第10話:巨乳と喋る鼠、そしてロジャリ先生の秘密研究所に狙撃弾!
シュー……
ミコの口から威嚇の吐息が漏れる。体は満身創痍だというのに、気絶しているノラとナナを庇うように立ちはだかっていた。
ミコの前に、若い女が現れる。白衣を着た、新型の神乳タイプの巨乳だ。
ポンッ!
神々しい二つの山の間から、白い小鼠が飛び出した。続けて、山の持ち主へ向かってか細い声が聞こえる。「スズカ、早くそのヤモリに注射して」
ミコは抵抗できない。抵抗どころか、痺れた体を動かすことすら難しい。ミコの目はゆっくりと閉じ、世界は闇に沈んだ。
ブクブクブクッ!冷たい!
「体が沈んでいくみたいだ」ミコはそう呟きながら、ゆっくり目を開けた。
「やっとお目覚めか、ガキ!」厚いガラス製の水槽の外から、白い小鼠が言った。
「あらあら、ヤモリちゃん起きた?」神乳の女が言う。
ミコは研究室の中を見回した。「まずい。俺達、こいつらに実験台にされる気だ」
ドクン!ミコの動きが止まる。実験台の上の小さな写真を見つけたのだ。「ロジャリ先生?」三人が写っている写真。その中にロジャリ先生がいた。
コンコン!神乳の女がミコの回復槽を叩く。
「もしもし、ヤモリちゃん。ヤモリちゃん!」
ミコの目はまだその写真に釘付けで、神乳の呼びかけを無視している。
神乳の女の視線が、ミコの見ている先を追った。「あ、ロジャリ先生」彼女はすぐに実験台からその写真を手に取り、ミコに見せた。
「これ、私が大学生の頃に先生の研究助手だった時の写真なの」
「左が私、真ん中がロジャリ先生、右がアキオさん」
ピッ……ミコの回復過程を観察するモニターの表示音が鳴った。
「やった、ヤモリちゃん、もう出られるよ。ちょっと待っててね」神乳の女はミコを回復槽から出した。
優しい手がミコの体を拭いていく。
「チッ」研究室内でパソコン画面に夢中になっていた初老の男が、嫉妬に満ちた舌打ちを漏らす。ミコを睨みつけた。
「ははは、どうしたんだいアキオ?」人語を解する白い小鼠が、皮肉っぽく初老の男――アキオに尋ねた。
「チッ!黙れ、ネズミ」アキオが不機嫌に舌打ちを返す。
ミコは黙り込む。

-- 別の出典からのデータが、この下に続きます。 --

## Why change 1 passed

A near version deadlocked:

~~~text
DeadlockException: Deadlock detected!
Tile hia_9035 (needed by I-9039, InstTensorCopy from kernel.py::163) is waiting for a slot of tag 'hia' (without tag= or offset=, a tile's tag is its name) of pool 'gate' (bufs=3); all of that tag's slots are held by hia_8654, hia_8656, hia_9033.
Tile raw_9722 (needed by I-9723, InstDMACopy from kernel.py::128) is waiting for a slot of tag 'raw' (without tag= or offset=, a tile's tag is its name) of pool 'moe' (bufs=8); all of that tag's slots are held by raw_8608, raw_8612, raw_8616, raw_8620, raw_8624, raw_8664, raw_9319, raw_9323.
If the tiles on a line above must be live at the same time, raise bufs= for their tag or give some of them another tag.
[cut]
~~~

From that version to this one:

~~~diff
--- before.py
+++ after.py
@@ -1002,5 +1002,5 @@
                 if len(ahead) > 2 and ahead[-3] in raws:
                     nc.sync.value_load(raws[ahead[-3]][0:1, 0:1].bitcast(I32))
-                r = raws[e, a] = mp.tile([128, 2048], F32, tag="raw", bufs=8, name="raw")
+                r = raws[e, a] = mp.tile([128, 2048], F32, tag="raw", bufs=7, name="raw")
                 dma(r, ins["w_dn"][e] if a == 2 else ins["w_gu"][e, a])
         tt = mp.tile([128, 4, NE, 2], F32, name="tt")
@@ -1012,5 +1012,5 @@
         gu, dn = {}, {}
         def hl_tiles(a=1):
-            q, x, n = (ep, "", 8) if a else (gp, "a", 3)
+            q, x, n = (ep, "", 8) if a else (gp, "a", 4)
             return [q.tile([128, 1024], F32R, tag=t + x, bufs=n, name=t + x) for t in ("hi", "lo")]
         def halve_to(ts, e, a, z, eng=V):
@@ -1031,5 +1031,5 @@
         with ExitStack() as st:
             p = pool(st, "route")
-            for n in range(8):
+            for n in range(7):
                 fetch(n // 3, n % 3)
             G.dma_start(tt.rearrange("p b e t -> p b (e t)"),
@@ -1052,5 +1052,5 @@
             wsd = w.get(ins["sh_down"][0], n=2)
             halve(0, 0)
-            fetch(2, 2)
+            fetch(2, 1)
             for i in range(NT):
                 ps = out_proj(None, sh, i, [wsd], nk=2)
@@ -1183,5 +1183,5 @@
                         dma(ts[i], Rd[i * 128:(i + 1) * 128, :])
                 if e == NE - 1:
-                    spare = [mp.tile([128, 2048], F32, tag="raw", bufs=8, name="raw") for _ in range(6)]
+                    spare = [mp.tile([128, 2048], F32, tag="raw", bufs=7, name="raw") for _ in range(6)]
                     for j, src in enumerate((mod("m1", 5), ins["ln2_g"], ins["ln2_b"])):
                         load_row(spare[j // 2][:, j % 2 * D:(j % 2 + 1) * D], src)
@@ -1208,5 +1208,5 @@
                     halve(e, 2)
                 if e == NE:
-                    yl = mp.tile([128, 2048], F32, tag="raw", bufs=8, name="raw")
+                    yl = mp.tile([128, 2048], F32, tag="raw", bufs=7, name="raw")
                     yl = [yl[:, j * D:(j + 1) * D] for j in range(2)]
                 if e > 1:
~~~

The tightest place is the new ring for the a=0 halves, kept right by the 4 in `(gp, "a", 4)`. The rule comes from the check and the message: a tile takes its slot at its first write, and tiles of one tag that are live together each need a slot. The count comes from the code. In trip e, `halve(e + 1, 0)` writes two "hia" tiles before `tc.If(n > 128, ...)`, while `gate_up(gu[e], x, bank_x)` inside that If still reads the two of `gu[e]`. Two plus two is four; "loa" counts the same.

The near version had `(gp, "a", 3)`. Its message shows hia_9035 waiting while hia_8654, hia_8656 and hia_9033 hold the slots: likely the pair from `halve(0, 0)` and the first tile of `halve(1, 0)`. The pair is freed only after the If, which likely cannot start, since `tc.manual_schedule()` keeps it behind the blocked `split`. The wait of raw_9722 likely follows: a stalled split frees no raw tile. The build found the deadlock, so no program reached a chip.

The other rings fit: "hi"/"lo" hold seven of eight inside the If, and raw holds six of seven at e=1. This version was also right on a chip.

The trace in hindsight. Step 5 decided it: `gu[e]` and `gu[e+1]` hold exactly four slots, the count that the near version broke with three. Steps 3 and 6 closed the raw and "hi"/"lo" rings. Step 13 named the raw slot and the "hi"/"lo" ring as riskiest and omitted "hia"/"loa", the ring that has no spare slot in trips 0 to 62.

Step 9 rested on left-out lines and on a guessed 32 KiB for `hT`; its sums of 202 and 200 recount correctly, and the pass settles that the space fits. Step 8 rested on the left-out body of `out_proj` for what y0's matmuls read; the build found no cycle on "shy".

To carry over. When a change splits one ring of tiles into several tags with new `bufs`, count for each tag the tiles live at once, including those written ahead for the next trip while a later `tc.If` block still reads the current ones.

人語を話すネズミがいることに。
神の山の女は、ミコの体を拭き終わると実験台の上に置いた。
「紹介するね。私は山田スズカ。白いネズミはマオゼウ。あそこにいるのが教皇楼アキオさん」スズカがミコに言った。
「おいヤモリ、黙ってないでスズカに何か話しかけろよ」ネズミが言う。
「ゲコゲコゲコ」その鳴き声だけが彼らの耳に届いた。
「ヤモリちゃん、まだ発声の進化をしてないみたいだね、マオゼウ君」スズカがマオゼウに言った。
「ロジャリ先生が言ってた通り、彼は脳の進化をしてからまだ日が浅い。たぶん一、二週間でスズカと普通に会話できるようになるはずだ」マオゼウが答える。
だが動物同士、ミコとマオゼウは言葉が通じていた。
「こいつが言ってる。『あなた達はロジャリ先生の何なんですか?ここはどこですか?ナナと昨日の黒猫はどこにいますか?』って」マオゼウがスズカに伝えた。
「ああ、ナナちゃんとノラちゃんは地下の訓練室で鍛錬中よ。今あなたがいるのは、東京にあるロジャリ先生の中央研究所」スズカが答える。
「二人の怪我はそんなに酷くなかったから、先に意識が戻ったの」
「私達はロジャリ先生の仲間。一週間前に先生と連絡が取れなくなって、北千住の先生の家に警察が来たっていう信号を先生のパソコンから受信したの。すぐに全ての監視カメラをハッキングして探したら、あなたの居場所を見つけた。先生から『ヤモリちゃんに会え』って言伝があったの」
「でも私達が遅くて、見つけた時にはもうボロボロで……てへっ!」スズカは可愛くポーズを取りながら、自分の頭を軽く小突いた。
「先生がね、私達の超高性能サーバーにある先生の秘密データの暗号コードを、ヤモリちゃんにだけ託したって言ってたの」
「あ、そうだ、思い出した。N7ut703n9@&GH」
パリン!
実験室のガラスが、時速120キロの狙撃弾に撃ち抜かれたかのような音を立てて割れた。外から飛んできた黒い弾が研究室の壁に突き刺さる。しかしその黒い弾は、毛虫のようにうねうねと動いていた。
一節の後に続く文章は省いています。